“Everything you see is a shadow of what you do not see,” the little slip of paper said, my prize from the fortune cookie.
Usually, I detest the fortunes that come out of these hard horseshoe shaped cookies. The lotto numbers are always unlucky. I’m irritated that they often do not tell the future but instead are non-fortunes. Like this one. Observations about life, character, and perception. Rarely do I get what *I think* is a fortune: something that tells me about the future.
This non-fortune did give me pause. It can’t have a literal meaning. The air is not casting a shadow all about Mt. Sopris – I see it because there is literally a huge double-peaked mountain stately rising over this part of the valley. Yet I think about my own choice to see things as realistically and positively as I can and how that brings abundance in my life.
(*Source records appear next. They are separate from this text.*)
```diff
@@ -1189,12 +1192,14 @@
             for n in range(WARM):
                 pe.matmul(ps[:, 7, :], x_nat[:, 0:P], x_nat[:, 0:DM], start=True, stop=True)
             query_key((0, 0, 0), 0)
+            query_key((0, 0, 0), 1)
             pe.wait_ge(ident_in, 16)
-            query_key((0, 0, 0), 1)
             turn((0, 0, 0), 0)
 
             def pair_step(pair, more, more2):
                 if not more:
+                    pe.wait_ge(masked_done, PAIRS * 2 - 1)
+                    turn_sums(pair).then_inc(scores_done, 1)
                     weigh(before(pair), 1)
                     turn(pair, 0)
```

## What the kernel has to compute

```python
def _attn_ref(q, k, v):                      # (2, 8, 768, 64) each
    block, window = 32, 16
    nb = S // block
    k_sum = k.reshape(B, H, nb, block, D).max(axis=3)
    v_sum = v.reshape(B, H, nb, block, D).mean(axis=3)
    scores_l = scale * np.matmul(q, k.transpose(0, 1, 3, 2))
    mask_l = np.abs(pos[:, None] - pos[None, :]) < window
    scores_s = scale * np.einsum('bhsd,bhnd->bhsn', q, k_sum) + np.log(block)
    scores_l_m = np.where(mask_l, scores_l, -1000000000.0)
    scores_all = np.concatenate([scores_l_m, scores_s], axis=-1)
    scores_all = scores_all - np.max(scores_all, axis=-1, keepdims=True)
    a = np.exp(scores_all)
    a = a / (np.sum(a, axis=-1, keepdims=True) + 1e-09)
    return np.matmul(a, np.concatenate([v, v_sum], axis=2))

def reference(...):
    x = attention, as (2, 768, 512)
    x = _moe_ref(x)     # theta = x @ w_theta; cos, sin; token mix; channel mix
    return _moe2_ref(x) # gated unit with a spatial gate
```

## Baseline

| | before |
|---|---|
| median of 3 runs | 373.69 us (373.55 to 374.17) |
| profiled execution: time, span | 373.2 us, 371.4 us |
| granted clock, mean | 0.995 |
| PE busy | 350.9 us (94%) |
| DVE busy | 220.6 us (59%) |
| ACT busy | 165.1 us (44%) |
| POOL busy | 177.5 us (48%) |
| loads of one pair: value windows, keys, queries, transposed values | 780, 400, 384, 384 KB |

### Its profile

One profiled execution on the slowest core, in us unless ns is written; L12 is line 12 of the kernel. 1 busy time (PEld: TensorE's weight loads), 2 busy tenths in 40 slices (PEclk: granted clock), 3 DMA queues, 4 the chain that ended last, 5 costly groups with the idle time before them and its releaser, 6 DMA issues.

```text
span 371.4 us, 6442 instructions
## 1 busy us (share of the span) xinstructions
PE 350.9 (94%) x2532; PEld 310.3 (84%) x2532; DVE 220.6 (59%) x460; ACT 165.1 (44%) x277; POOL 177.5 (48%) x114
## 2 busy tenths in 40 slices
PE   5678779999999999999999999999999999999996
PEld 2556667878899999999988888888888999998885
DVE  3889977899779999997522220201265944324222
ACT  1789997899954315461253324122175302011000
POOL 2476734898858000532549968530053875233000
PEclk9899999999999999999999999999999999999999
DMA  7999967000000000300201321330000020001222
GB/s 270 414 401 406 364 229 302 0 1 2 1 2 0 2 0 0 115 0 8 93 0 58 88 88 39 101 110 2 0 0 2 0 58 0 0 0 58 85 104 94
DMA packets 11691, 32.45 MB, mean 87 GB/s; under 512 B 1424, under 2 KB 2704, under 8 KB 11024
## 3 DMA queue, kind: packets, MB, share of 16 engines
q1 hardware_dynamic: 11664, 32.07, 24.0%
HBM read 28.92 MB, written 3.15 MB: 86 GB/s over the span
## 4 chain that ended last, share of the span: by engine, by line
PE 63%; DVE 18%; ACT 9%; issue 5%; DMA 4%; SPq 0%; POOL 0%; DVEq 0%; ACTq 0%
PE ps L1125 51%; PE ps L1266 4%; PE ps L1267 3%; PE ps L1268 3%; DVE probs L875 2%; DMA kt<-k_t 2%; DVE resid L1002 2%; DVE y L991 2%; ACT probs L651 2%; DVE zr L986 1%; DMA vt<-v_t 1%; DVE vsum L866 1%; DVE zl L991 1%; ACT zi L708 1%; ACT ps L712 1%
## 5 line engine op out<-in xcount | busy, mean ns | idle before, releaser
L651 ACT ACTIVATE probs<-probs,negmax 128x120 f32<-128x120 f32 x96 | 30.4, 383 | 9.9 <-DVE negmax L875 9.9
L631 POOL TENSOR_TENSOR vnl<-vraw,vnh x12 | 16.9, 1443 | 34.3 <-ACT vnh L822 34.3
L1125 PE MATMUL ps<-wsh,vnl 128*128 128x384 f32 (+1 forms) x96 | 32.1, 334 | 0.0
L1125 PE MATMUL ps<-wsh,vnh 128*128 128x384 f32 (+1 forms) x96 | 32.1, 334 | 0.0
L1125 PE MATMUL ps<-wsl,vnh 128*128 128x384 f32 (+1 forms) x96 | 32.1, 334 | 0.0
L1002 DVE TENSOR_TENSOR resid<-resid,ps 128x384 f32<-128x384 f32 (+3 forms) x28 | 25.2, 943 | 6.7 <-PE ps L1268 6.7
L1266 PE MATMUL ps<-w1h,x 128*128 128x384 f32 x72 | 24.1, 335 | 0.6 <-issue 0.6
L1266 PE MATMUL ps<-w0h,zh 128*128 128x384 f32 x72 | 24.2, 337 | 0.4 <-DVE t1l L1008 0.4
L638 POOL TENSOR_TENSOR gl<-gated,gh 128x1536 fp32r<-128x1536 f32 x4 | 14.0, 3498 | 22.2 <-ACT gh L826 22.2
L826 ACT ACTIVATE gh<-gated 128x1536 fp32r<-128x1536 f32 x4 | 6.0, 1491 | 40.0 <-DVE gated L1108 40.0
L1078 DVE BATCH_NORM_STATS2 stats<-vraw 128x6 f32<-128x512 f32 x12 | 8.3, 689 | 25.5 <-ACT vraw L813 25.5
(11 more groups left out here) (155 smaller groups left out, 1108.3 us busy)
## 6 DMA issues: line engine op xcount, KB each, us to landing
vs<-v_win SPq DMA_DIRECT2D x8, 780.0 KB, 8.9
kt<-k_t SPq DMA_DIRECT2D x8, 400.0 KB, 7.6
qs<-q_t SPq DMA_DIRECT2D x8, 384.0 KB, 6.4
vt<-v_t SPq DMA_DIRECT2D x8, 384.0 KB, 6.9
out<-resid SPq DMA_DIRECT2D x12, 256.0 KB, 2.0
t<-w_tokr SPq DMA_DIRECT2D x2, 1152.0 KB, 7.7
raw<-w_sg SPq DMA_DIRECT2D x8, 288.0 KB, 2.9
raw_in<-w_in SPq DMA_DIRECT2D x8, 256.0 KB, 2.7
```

There is a long line in the grocery checkout which delays me and gives me a chance for me to play a game on my phone I enjoy.
My children whine which is annoying and a signal to me that I need to spend more time with them so that they don’t seek my attention through whining.
The strawberries I planted died, wasting the afternoon I spent digging up rocks to put them in the ground and gives me a chance to spend an afternoon in the garden planting them again, or something else in their stead.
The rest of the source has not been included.